In our trial, the EE apparent digestibility was higher in HI groups than the control group. However, despite this positive result, the EE apparent digestibility was only 2.2% and 1.9% higher than the control in the starter and grower periods respectively (3–17 and 18–38 days of age) and 3.0% higher than the control in the finisher period (39–50 days of age). This result partially agrees with the results of Cullere et al. [10], who found that the EE total tract apparent digestibility in broiler quails fed with a 15% inclusion level of HI was higher than a 10% group, but similar to the control diet. On the other hand, Cutrignelli et al. [22] and Bovera et al. [24] found that the apparent ileal EE digestibility in laying hens was similar for HI meal- and SBM-fed birds. The linear increase in EE digestibility is not supported by the fatty acids profile, in particular by the polyunsaturated fatty acids (PUFA) content, that is usually related to an EE digestibility improvement [51]. Indeed, in the present study the dietary PUFA content, as well as the ratio polyunsaturated fatty acids/saturated fatty acids (PUFA/SFA ratio), decreased following the HI larva meal inclusion (Table 1). The highest EE digestibility at the maximum inclusion level (HI9 group) could be related to the overall amount of EE in the diets (+ 7.84%, + 6.06% and + 5.19% higher in HI9 group than HI0 group in starter, grower and finisher periods, respectively) [52].

As a whole, the absent or moderate effects on nutrient ATTDC had no impact on the ducks’ growth performances, without affecting final LW, ADG, DFI and FCR.

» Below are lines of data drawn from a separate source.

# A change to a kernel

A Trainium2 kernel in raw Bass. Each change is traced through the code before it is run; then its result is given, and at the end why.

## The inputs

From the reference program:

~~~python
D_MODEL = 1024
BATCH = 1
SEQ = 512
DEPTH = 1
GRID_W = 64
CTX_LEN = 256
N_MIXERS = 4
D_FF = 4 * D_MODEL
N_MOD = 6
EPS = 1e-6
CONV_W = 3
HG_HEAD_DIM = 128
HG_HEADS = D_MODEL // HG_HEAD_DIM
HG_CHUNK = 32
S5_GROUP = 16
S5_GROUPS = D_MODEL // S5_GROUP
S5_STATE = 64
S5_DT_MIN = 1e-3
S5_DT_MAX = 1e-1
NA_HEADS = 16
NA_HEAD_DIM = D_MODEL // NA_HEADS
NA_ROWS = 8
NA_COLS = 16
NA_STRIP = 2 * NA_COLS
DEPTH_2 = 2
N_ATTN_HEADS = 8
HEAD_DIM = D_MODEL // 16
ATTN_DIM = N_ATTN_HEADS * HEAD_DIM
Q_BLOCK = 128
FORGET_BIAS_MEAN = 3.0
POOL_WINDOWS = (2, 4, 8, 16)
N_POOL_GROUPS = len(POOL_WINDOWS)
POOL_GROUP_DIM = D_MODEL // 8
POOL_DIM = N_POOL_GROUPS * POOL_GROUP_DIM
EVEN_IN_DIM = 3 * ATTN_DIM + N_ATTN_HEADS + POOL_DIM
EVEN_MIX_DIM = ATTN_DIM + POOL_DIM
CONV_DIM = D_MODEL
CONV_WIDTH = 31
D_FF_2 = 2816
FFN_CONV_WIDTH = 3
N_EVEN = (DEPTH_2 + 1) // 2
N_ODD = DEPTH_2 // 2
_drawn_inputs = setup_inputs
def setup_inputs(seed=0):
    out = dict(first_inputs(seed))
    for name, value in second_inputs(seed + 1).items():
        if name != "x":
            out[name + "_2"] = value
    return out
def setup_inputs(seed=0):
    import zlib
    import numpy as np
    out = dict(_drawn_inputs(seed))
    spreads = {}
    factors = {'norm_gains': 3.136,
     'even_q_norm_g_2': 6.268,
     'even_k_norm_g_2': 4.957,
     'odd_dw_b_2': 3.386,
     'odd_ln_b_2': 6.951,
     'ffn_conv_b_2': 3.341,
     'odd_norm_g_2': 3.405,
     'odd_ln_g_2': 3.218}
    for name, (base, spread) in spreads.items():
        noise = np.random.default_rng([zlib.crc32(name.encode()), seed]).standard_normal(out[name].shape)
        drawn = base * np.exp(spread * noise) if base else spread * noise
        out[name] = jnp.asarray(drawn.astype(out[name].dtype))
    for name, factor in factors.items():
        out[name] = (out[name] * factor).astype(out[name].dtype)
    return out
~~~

Dietary HI meal inclusion did not affect the gut morphology of the ducks of our study. Since the rapid growth of chickens has been reported to strictly depend on the morphological and functional integrity of the digestive tract [25], it is reasonable to hypothesize that insect meal utilization does not negatively influence gut development and, as a consequence, animal performance. The greater mucosal development observed in the duodenum than in the other gut segments is also in agreement with the previous studies available on broilers [11, 14–17, 53, 54], thus suggesting that insect meal utilization leads to the preservation of the physiological intestinal morphology. Indeed, the duodenum is the intestinal tract that undergoes the fastest cell renewal, and is also the first gut segment to receive the physical, chemical and hormonal stimuli caused by the presence of the diet in the lumen [54]. The obtained results about the preservation of gut histomorphology in all dietary groups contributes to validate what has been previously discussed in terms of nutrient digestibility and growth performances.

Conclusions

To the best of the authors’ knowledge, this is the first study that has evaluated the possibility of including insect meal in duck nutrition, and to have demonstrated how HI larva meal can be a valuable protein sources for ducks. Increasing inclusion levels of a partially defatted HI meal in Muscovy duck diets did not affect the growth performances of the birds, which showed similar LW, ADG, DFI and FCR to the control group fed with corn gluten meal, and only had weak effects on the apparent total tract digestibility during the first stages of growth. Moreover, these increasing levels did not affect the intestinal morphology or cause histopathological alterations. From this preliminary investigation, it appears that HI larva meal can be included in duck feeding at levels of up to 9% of the diet, with no negative effects on growth, digestibility or animal health. Furthermore, the obtained results help to expand the information available about the use of insects in poultry nutrition.